Earls Colne is a village in Essex, England named after the River Colne, on which it stands, and the Earls of Oxford who held the manor of Earls Colne from before 1086 to 1703.

In the time of Edward the Confessor Earls Colne belonged to a Saxon noble named Wulfwine also recorded as Ulwin/Ulwine. Ulwin's whole estate was given to Aubrey de Vere by William the Conqueror.
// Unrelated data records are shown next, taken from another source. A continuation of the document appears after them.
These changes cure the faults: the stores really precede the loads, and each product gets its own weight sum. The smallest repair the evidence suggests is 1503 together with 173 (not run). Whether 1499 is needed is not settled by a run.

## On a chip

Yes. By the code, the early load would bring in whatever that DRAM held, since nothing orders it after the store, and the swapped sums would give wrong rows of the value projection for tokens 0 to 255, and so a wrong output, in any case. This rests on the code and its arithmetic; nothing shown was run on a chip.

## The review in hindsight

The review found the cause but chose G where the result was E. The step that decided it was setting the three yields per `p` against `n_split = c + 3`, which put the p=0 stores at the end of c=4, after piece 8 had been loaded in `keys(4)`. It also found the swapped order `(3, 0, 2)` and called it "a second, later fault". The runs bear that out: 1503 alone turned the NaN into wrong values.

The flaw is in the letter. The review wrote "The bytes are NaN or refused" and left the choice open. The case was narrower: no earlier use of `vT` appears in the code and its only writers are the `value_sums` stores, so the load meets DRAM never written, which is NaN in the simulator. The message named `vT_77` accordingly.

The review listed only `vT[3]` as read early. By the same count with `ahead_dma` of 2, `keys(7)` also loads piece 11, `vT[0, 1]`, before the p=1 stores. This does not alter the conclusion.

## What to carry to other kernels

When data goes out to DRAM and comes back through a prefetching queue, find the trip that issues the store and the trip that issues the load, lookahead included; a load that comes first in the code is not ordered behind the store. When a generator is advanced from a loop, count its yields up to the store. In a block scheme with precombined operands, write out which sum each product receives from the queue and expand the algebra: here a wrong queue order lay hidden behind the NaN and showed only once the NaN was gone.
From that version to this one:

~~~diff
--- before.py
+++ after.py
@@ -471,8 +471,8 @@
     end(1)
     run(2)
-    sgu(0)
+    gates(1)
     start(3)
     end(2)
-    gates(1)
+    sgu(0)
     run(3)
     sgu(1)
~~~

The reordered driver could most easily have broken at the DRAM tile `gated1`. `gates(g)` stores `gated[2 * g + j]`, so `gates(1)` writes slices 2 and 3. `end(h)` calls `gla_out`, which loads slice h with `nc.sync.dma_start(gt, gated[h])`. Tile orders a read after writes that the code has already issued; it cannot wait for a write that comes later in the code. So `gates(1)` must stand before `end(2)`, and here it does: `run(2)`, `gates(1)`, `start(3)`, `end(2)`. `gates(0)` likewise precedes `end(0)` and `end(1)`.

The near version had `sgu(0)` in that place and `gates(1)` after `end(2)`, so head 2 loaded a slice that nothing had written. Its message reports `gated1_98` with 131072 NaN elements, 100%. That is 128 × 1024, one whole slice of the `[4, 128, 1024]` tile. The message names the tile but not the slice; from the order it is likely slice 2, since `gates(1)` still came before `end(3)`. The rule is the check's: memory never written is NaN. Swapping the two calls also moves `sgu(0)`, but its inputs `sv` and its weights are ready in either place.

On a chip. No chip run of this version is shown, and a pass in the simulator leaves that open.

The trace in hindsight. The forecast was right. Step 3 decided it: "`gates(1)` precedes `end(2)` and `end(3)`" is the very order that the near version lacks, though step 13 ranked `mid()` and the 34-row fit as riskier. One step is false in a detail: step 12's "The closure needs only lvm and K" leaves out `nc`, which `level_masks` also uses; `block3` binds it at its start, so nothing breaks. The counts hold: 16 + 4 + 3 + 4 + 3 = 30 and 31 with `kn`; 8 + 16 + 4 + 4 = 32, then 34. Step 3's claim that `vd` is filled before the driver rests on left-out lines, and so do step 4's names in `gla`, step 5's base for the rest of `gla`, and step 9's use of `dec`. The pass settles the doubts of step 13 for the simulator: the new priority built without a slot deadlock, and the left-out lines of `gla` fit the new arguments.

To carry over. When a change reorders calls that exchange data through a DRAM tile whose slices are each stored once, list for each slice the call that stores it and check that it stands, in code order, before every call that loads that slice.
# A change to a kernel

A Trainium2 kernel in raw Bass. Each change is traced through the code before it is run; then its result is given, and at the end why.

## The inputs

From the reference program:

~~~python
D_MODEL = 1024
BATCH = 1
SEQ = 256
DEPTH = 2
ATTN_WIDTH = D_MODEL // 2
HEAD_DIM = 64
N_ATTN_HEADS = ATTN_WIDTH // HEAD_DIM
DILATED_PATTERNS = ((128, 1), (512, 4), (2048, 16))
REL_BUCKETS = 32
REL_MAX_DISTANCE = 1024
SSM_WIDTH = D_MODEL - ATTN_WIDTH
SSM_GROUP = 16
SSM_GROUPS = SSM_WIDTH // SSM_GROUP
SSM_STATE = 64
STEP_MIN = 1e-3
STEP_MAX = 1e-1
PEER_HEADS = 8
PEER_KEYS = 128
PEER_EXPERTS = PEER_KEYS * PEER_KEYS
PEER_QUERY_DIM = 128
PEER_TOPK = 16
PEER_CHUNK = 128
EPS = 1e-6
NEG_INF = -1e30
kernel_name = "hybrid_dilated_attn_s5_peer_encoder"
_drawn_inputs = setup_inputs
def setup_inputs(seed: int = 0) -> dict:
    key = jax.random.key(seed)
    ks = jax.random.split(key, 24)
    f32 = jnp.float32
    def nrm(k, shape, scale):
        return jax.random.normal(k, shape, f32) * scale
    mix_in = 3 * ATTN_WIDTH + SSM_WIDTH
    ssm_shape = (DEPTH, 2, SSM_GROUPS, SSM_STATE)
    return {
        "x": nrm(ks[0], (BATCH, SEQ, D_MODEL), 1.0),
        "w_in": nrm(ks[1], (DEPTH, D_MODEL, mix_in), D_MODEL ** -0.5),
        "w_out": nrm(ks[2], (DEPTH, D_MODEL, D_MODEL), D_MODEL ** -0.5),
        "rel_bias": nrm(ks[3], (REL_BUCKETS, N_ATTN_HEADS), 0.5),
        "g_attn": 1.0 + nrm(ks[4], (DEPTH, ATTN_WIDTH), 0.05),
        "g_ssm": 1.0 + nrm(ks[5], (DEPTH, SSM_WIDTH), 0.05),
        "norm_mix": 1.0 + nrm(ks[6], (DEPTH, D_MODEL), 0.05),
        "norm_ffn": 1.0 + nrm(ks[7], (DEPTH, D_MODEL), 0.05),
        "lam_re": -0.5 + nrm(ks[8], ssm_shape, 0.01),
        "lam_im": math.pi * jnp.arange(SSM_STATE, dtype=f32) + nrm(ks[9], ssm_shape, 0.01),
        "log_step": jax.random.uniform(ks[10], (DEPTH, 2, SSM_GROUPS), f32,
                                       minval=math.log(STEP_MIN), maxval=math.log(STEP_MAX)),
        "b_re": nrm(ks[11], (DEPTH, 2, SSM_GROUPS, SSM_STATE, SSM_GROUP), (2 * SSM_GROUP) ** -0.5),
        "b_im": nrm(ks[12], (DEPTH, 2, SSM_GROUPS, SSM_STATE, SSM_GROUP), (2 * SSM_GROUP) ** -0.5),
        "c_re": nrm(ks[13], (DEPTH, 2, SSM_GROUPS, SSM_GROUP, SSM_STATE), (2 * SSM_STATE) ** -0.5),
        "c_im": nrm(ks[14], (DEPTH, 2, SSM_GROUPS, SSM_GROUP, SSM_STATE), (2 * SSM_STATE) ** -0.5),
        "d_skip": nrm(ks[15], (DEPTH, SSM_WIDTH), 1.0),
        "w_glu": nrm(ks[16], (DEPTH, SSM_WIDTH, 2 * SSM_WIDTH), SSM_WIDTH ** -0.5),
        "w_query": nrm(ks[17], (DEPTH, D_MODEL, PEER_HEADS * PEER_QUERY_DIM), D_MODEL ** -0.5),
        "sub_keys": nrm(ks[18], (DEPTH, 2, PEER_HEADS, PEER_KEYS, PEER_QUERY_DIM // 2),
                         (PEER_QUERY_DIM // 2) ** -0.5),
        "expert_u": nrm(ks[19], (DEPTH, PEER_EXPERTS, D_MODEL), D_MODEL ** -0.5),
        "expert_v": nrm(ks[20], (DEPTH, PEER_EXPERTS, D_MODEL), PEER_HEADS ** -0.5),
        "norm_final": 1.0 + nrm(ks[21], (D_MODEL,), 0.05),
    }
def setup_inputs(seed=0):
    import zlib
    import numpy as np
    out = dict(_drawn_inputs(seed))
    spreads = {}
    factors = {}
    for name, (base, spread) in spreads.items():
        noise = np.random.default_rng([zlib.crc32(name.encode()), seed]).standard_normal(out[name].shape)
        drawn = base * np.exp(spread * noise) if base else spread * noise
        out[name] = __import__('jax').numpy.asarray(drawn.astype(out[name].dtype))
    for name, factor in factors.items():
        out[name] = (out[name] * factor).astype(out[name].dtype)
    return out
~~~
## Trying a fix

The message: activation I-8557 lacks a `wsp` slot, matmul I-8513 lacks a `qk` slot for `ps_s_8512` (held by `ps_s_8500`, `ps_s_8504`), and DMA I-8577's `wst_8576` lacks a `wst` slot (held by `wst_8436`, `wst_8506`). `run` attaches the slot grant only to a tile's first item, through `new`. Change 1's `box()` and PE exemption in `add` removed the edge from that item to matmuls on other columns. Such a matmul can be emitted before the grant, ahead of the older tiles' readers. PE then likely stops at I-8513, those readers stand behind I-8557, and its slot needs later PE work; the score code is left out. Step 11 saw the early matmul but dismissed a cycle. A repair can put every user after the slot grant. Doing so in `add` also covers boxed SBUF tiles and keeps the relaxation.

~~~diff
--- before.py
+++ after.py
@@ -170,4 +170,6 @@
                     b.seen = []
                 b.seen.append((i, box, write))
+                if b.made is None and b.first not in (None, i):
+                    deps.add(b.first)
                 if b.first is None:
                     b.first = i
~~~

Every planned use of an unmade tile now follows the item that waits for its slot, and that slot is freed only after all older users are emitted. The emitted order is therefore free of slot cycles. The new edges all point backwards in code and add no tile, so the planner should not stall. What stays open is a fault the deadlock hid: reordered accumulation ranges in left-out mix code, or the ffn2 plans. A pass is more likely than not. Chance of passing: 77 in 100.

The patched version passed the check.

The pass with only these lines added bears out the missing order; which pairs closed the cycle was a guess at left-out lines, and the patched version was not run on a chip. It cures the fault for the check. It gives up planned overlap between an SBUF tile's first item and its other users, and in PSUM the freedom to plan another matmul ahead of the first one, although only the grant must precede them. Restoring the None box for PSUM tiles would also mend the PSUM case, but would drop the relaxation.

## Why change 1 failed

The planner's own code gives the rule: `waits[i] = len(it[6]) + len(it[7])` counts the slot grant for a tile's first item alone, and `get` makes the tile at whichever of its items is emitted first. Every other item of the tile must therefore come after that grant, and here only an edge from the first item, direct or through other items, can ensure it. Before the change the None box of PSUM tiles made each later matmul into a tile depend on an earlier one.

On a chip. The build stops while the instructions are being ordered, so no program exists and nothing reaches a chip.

His grandson Aubrey de Vere III became the first Earl of Oxford in the mid-twelfth century.

The Earls had an ancient mansion called Hall Place standing near the site of the present Ashwells in Park Lane.

Edward de Vere, 17th Earl of Oxford mismanaged his finances and in 1583 the estate, then comprising the manor and park of seven hundred acres, were purchased from him by his steward Richard Harlakenden.

Earls Colne is one of the best recorded villages in the UK and has been the subject of a study undertaken between 1972 and 2002 by Professor Alan Macfarlane and his team from the Department of Social Anthropology at the University of Cambridge.

The resulting database contains a large part of the surviving records of the parish over the period 1380–1854. The manorial records have been transcribed from Latin and these together with the parish registers, tithe maps and Ralph Josselin's diary have been indexed by place, person and date.

In 1824 Robert Hunt, a millwright from Soham in Cambridgeshire, settled in Earls Colne and set up a millwrighting and wheelwrighting shop and smithy at what was to become the Atlas Works.

The business soon gained a local reputation for making general agricultural equipment and after exhibiting products at the Royal Agricultural Show in 1851 the company's products gained a country-wide recognition.